[opencog-dev] Re: [Link Grammar] Cosine similarity, PCA, sheaves (algebraic topology)

Linas Vepstas Mon, 19 Jun 2017 15:00:39 -0700

Hi Enzo,

On Mon, Jun 19, 2017 at 3:49 PM, Enzo Fenoglio (efenogli) <
efeno...@cisco.com> wrote:


>
>
> A “sigmoid-thresholded eigenvector classifier” is just a single layer
> autoencoder with sigmoid activation. That’s equivalent to performing PCA as
> you did. But  if you had used  a stacked autoencoder (=adding more layers
> and probably a reLu activation) you will simply get  better clustering.
>

Yes, that's right, and the general sketch of this was sent out the week
before last.  So here, I tried to just look at the first layer, and see how
that went.

But, in doing so, I convinced myself that this is perhaps not all that good
an idea to begin with, and that stacking layers doesn't solve the
underlying problem.  I'm struggling to put put my finger on it, but
basically, it seems that, since I already know that pairs of things are
similar, then having a whole network of things, reinforcing one another, is
in fact blurring the picture. Its as if having a large number of
dis-similar things are just pulling things down.

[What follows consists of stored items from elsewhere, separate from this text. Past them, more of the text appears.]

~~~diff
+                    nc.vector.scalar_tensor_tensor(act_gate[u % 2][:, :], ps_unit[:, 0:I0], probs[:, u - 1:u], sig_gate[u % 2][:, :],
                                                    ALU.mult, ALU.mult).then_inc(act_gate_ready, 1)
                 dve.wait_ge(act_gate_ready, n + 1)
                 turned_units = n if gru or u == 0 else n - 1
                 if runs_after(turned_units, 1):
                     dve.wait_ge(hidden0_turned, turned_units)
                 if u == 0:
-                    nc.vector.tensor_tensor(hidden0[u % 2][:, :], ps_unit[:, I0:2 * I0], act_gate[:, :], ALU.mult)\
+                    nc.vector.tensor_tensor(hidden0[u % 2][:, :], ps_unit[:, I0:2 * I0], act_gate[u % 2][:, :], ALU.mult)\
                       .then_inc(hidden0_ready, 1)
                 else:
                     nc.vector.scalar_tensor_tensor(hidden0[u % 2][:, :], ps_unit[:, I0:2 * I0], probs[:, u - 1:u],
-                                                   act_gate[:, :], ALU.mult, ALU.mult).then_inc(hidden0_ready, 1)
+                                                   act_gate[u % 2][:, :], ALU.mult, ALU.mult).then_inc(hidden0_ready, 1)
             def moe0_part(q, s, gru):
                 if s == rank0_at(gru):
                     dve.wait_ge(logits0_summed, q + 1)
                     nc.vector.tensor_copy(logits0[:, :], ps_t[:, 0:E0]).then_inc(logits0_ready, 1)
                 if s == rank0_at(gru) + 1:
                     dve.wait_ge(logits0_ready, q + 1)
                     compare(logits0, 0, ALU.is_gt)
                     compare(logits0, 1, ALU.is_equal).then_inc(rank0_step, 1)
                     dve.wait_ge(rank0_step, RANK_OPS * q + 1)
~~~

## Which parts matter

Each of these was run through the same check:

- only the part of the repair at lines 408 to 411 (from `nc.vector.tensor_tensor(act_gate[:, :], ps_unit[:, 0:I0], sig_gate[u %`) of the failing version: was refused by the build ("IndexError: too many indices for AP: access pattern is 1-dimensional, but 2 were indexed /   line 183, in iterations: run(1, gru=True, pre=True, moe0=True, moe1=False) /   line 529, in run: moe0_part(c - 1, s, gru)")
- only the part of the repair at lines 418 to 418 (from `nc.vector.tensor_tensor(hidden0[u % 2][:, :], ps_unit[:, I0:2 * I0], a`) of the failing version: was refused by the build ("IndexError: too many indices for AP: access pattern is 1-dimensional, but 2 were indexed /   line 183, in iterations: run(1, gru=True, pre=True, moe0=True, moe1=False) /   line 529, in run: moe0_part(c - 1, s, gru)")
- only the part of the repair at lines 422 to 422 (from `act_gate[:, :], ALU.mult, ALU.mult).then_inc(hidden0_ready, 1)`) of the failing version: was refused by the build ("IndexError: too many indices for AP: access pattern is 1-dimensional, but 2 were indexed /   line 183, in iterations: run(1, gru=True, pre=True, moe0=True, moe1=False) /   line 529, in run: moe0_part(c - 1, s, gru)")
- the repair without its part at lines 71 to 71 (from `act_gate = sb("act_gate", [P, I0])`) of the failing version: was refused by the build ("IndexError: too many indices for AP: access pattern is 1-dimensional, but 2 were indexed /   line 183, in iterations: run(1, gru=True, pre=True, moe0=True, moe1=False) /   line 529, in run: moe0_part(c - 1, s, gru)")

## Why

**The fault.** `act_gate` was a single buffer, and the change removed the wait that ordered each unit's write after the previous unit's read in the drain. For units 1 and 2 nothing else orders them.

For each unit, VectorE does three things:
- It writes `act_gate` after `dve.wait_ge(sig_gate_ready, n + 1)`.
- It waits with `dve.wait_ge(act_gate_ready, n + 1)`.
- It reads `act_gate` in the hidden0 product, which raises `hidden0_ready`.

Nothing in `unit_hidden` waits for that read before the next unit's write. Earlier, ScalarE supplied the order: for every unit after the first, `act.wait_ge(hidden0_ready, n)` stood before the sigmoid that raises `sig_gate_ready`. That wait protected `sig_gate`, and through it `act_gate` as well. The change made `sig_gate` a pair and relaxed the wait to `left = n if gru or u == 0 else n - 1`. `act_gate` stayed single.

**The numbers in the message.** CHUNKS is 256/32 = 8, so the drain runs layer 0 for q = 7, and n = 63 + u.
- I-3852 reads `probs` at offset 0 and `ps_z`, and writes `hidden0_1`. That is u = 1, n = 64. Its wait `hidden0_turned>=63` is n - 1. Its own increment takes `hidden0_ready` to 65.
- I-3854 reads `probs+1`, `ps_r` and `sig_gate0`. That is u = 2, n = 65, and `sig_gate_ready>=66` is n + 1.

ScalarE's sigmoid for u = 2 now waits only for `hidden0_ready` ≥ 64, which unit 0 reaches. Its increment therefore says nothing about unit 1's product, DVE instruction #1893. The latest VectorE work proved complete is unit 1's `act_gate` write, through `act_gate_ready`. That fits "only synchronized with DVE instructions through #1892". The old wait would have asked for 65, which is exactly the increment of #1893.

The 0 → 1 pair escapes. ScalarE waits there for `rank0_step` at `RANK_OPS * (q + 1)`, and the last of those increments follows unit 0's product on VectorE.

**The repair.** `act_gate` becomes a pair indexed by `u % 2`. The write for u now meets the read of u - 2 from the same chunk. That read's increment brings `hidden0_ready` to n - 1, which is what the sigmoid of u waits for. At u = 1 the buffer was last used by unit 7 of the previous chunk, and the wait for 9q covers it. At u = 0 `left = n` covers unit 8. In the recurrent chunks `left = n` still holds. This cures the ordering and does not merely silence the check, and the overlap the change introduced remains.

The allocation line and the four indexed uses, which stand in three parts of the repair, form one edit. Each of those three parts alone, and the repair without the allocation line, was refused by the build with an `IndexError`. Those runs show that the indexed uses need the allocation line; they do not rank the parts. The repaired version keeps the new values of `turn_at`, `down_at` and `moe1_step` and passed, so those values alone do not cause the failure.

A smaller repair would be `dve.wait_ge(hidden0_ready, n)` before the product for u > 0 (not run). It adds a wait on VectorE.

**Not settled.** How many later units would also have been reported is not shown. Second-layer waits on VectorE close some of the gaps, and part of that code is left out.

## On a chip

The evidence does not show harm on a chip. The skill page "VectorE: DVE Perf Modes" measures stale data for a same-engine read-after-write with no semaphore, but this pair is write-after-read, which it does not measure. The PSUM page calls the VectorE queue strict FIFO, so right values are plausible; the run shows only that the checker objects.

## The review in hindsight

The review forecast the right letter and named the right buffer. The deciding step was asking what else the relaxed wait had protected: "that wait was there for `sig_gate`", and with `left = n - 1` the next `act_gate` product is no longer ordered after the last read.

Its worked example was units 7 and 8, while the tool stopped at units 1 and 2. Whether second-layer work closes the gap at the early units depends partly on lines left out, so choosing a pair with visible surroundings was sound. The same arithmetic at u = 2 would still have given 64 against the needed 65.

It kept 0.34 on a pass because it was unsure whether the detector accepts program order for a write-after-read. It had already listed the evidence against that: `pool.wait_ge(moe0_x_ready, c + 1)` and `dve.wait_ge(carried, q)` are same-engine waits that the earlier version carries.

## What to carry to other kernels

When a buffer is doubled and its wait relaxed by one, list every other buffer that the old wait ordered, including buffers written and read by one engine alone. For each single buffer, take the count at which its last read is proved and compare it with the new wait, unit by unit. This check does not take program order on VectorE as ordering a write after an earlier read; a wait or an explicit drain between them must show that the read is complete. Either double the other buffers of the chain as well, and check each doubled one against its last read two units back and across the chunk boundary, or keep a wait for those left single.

I'm guessing that strong(er) thresholding might solve this, adding layers
would solve this, but it then begs the question: why bother with all this
extra complexity, if I've already mostly got what I want?  So, yes, I could
try this experiment, but its not clear that it's worth the effort.  I
suspect there's some alternate way of reworking this, but I haven't figured
it out.  Maybe putting the autoencoder in a different location, for
example, before the vectors got generated, instead of after.  Pre-filtering
them, perhaps.  Not sure.



> It is even possible to train latent variable models with a variant of EM
> algorithm which alternate between Expectation and Maximization, but we
> usually prefer to train with SGD.
>
> If interested there is code and ipython available.
>
>
>
> But  if you need WSD, here a recent paper  https://arxiv.org/pdf/1606.
> 03568.pdf   using  Bidirectional LSTM to learn context , or this from
> Stanford https://web.stanford.edu/class/cs224n/reports/2762042.pdf using
> skip-gram + LSTM. Last you may be interested to this extension of vec2word
> to disambiguation called sense2vec  https://arxiv.org/pdf/1511.06388.pdf
> . So the DL community is at least trying to do something of interesting in
> the NLP field… but it is not enough as you can readily see..
>

I've had really pretty good success with WSD in the past, and demonstrated
a really pretty nice coupling/correlation between word-senses from wordnet
and LG disjuncts. Simply having the LG disjunct gets you the correct
wordnet sense about 70% of the time, and this is achievable in milliseconds
of CPU time (ordinary CPU's, not GPU's). Its not that the score is so great
-- back then, people could get up to 80 or 85% correct, but that took
minutes or more of CPU time, not milliseconds. I did this work in 2008.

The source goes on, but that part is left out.